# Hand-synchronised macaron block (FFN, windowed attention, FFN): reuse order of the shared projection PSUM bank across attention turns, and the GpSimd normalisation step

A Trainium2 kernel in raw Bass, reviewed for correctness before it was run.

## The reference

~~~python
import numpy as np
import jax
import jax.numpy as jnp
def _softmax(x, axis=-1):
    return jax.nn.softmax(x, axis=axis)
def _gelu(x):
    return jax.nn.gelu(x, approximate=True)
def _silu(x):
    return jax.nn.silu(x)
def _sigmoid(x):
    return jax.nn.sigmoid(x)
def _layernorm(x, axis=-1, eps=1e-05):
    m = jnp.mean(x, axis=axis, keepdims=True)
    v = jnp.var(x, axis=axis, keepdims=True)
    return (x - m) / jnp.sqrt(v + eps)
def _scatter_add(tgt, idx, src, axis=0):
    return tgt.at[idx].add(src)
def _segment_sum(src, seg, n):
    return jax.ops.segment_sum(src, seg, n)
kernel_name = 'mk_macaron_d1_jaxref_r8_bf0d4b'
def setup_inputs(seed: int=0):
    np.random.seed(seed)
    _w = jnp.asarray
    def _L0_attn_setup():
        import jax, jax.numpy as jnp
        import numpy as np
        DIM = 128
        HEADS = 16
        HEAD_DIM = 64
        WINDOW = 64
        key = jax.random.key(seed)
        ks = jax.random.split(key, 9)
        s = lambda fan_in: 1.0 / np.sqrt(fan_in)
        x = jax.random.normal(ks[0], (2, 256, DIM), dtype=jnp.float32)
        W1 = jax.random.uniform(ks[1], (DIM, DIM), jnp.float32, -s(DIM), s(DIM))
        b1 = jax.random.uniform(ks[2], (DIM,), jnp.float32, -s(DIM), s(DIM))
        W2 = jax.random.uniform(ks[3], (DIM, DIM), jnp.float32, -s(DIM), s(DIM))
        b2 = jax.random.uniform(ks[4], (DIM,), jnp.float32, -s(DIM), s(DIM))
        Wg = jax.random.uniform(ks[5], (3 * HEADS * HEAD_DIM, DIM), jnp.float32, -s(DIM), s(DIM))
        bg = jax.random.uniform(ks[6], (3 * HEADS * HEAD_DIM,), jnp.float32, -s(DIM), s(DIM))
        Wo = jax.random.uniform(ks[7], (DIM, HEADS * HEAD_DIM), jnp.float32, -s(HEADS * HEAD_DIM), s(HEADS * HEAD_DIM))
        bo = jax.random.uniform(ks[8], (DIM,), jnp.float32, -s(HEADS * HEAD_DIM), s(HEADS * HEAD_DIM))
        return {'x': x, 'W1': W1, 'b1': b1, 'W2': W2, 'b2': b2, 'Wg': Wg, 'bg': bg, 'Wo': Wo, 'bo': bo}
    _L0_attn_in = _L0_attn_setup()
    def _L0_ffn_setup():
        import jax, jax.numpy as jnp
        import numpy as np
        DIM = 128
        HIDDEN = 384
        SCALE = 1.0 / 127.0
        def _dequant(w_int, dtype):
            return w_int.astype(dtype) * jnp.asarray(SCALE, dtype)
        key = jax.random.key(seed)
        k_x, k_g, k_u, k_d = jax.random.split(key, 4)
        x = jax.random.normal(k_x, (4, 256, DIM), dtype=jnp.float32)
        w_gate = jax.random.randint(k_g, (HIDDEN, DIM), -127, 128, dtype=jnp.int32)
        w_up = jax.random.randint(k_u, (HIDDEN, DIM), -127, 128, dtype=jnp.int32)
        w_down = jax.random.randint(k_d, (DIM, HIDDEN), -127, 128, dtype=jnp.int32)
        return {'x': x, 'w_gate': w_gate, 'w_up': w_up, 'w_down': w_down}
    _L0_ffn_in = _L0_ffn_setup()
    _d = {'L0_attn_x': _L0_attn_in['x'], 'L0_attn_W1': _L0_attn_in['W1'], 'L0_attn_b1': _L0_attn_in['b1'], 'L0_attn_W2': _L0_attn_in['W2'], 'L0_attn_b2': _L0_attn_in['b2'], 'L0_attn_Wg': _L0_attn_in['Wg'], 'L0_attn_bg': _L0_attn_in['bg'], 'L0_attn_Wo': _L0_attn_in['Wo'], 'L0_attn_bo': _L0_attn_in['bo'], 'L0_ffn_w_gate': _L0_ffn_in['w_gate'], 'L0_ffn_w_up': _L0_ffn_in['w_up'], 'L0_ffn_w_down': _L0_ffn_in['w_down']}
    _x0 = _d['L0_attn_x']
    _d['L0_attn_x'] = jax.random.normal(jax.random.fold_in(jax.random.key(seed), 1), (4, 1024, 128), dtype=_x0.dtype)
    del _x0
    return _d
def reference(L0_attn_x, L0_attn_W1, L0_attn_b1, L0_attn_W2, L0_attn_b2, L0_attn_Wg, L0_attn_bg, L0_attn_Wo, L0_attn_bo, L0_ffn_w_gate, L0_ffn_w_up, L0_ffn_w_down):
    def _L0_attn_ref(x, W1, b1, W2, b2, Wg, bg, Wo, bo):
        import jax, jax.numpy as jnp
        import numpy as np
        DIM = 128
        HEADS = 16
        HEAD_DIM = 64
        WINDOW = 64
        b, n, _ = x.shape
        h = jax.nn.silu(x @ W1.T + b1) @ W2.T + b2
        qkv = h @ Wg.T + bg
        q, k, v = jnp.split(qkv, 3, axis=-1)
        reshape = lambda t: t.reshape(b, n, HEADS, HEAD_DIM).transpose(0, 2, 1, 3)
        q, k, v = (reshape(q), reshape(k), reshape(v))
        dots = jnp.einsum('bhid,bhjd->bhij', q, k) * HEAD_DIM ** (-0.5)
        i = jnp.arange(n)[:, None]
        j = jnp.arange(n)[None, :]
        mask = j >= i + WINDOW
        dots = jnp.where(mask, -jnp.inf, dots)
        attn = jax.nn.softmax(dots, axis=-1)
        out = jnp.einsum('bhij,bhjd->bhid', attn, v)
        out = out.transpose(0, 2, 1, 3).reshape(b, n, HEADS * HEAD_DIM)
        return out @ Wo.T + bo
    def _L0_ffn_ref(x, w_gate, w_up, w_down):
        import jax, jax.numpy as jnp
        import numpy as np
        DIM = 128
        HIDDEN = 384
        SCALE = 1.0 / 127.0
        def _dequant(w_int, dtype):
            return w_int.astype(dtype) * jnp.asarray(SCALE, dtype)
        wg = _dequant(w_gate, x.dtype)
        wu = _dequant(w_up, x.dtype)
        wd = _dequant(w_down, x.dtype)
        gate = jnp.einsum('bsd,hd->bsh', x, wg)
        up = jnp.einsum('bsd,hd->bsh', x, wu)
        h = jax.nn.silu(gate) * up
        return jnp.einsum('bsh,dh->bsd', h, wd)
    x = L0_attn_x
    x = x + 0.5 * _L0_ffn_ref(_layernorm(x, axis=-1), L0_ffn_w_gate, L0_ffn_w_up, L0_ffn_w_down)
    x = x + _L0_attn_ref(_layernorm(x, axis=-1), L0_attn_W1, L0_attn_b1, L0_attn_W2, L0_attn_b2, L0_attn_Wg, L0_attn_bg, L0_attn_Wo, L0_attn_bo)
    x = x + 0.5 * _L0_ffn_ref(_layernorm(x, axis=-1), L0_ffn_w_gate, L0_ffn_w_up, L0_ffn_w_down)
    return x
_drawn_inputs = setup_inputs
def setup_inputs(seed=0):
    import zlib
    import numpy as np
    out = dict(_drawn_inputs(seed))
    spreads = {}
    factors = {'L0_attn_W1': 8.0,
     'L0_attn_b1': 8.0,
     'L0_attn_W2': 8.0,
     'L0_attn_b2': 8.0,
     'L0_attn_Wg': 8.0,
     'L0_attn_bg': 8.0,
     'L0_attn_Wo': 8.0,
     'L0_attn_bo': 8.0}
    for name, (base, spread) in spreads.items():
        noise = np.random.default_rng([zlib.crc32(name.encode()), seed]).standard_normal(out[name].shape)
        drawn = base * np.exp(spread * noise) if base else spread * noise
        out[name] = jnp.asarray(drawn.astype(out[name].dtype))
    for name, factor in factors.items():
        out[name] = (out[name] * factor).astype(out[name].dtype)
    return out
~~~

Exercise objective
With "split" as the search string, filter the records and return each line that has it.

Answer
        ks = jax.random.split(key, 9)
        k_x, k_g, k_u, k_d = jax.random.split(key, 4)
        q, k, v = jnp.split(qkv, 3, axis=-1)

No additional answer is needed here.